Let us consider an LP problem in minimum standard form with $n$ variables and $m$ constraints \begin{align} \min \ \ & c^{\top}x\\ &Ax=b\\ &x\geq 0 \end{align}

where $b\geq 0$. The corresponding dual is

\begin{align} \max \ & b^{\top}y\\ & A^{\top}y\leq c \end{align} Let $B$ a feasible basis of $A$, then the tableau of the primal problem with respect to the basis $B$ can be written as

\begin{align} \begin{array}{|c|cc|c|} \hline x_B & I & B^{-1}N & B^{-1}b\\ \hline z & 0^{\top}_m & \hat{c}^{\top}_N & -c_{B}^{\top}B^{-1}b\\ \hline \end{array} \end{align}

where $\hat{c}^{\top}=[\hat{c}_B^{\top},\hat{c}^{\top}_N]=[0_m^{\top},c_N^{\top}-c_B^{\top}B^{-1}N]$ are the reduced costs.

This form of the tableau directly comes by solving the equation system for $x_B$ e substituting $x_B$ in the objective function $$z=c^{\top}x=c^{\top}_Bx_B+c^{\top}_Nx_N=c^{\top}_B(B^{-1}b-B^{-1}Nx_N)+c^{\top}_Nx_N=c^{\top}_BB^{-1}b+(c^{\top}_N-c^{\top}_BB^{-1}N)x_N$$

Note that by taking for the dual vector $y^{\top}=c_B^{\top}B^{-1}$ we have:

  1. $\hat{c}$ are the slacks of the dual constraints;
  2. $x$ and $y$ satisfy the complementary slackness conditions, that is $$x_j\hat{c_j}=0 \ \ \ \forall j = 1,\ldots, n$$

Therefore when you work with the primal Simplex, you actually work with explicit primal feasible basic solutions ($x_B \geq 0$) and with implicit dual solutions, which possibly are unfeasible ($\hat{c} \leq 0$). Note that you do not calculate the vector $y$, but you just check if this vector is feasible looking at the reduced cost vector. At each iteration the primal simplex maintains the primal feasibility and try to reach the dual feasibility, that is a primal basis that yields $\hat{c}_N \geq 0$. When this basis is found you have two feasible vectors that satisfy the complementary slackness conditions and are, therefore, both optimal.

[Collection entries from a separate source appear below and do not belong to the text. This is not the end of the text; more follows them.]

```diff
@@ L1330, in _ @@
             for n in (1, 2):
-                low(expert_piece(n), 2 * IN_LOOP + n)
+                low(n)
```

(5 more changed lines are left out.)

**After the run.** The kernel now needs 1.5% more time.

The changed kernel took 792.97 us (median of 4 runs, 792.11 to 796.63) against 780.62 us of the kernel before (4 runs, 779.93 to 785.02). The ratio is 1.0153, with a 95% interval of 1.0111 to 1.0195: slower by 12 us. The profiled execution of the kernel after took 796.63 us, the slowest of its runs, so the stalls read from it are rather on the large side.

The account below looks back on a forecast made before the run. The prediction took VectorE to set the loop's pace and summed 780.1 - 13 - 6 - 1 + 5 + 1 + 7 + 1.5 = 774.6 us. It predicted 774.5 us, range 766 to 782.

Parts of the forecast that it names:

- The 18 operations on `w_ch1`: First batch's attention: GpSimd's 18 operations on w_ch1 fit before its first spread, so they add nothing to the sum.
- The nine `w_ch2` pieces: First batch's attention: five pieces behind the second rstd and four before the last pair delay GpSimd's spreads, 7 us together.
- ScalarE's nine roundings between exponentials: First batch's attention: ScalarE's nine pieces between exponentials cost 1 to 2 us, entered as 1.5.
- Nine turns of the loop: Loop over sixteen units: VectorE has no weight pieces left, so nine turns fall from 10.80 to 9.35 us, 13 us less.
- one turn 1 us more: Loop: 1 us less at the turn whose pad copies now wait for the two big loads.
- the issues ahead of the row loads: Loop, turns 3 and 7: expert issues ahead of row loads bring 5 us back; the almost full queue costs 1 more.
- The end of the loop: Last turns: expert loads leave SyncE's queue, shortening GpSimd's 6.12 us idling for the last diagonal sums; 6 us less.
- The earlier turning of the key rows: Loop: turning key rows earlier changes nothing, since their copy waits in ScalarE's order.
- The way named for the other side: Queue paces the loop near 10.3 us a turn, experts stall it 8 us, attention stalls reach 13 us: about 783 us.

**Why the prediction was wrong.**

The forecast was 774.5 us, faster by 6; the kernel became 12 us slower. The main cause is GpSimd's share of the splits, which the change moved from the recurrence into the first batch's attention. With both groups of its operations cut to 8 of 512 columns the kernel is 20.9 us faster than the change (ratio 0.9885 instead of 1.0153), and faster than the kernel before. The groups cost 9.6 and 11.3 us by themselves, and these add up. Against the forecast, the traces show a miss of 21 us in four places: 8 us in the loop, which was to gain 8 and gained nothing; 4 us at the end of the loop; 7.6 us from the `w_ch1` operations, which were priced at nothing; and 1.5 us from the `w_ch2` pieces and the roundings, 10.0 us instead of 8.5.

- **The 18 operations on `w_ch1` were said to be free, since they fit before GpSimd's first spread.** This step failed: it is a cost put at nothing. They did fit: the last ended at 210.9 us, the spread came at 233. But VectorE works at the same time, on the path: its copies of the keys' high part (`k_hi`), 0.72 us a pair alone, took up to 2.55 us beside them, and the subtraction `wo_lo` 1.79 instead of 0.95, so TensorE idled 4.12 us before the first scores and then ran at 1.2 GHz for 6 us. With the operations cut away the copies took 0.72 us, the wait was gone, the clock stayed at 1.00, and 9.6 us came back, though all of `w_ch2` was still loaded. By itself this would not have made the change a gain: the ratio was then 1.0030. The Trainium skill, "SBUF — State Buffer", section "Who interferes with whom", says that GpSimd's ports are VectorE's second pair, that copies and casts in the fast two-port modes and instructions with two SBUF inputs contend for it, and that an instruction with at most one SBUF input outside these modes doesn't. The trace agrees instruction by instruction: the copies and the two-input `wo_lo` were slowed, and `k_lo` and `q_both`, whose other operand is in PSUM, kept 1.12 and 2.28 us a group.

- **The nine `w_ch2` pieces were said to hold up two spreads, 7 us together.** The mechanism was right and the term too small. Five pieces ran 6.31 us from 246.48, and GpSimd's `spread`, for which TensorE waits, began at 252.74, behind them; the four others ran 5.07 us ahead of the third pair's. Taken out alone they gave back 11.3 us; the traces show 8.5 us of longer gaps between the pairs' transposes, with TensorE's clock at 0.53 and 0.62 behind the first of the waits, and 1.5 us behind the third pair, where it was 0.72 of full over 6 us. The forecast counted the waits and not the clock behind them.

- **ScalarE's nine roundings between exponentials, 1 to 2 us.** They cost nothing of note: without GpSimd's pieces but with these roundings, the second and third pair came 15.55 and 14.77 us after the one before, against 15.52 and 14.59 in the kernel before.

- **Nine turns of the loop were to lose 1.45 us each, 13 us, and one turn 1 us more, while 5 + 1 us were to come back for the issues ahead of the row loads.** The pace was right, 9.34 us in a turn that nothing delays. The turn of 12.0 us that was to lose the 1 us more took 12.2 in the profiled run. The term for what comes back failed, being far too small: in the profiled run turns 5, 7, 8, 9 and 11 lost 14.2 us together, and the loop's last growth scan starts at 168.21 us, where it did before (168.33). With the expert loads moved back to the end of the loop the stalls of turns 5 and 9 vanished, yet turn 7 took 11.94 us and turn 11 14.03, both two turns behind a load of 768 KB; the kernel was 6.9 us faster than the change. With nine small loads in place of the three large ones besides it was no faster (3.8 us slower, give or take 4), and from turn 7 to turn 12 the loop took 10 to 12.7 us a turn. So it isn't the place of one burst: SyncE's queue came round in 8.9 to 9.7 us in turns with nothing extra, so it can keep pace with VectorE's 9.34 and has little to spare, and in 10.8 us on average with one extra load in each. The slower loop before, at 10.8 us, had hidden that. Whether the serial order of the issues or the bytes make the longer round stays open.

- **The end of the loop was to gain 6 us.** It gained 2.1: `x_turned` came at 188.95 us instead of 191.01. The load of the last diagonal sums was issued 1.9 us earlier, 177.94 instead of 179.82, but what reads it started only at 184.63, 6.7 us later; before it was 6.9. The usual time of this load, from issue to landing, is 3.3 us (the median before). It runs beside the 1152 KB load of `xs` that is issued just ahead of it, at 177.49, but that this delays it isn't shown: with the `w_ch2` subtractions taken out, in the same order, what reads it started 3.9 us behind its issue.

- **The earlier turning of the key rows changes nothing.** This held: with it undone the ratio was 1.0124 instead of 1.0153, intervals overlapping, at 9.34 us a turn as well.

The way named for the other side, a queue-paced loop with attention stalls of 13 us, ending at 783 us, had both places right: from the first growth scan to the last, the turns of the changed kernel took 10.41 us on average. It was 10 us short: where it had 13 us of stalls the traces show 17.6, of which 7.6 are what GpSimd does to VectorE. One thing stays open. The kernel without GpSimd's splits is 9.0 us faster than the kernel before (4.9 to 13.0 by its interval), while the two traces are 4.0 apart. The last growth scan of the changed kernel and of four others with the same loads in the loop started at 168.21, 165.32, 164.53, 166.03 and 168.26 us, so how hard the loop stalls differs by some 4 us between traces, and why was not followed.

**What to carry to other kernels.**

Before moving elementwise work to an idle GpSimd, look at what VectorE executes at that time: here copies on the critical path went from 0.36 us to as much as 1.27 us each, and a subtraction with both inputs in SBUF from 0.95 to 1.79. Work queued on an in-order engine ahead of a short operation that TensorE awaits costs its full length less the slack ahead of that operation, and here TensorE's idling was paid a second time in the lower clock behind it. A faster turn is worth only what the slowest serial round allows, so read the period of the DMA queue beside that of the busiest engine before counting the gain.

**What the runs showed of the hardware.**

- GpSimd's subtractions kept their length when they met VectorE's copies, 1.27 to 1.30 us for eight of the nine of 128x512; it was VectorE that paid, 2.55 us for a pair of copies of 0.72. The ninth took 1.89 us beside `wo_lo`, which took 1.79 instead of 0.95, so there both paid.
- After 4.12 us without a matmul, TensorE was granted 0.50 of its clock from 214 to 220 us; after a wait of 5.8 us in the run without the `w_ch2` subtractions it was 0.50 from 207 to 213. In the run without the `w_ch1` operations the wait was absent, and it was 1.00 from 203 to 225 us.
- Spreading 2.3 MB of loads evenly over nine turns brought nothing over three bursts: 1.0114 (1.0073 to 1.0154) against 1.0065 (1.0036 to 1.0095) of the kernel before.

Sometimes, as in your example, it is difficult to have a feasible basis. In these cases you can use the Two Phases Simplex Algorithm, as suggested by LinAlg.

Alternatively you can work with a basis that is primal-unfeasible ($x_B \leq 0$) but dual-feasible ($\hat{c} \geq 0$). As before, the corresponding primal and dual vectors also in this case satisfy the complementary slackness conditions, and the pivoting operations are aimed at reaching the primal feasibility, maintaining the dual feasibility. This is the Dual Simplex Algorithm.

It first chooses a row $h$ whose basic variable is negative (this variable will leave the current base) and then a column $k$ (that is the entering variable) so that in the new basis it is still $\hat{c} \geq 0$.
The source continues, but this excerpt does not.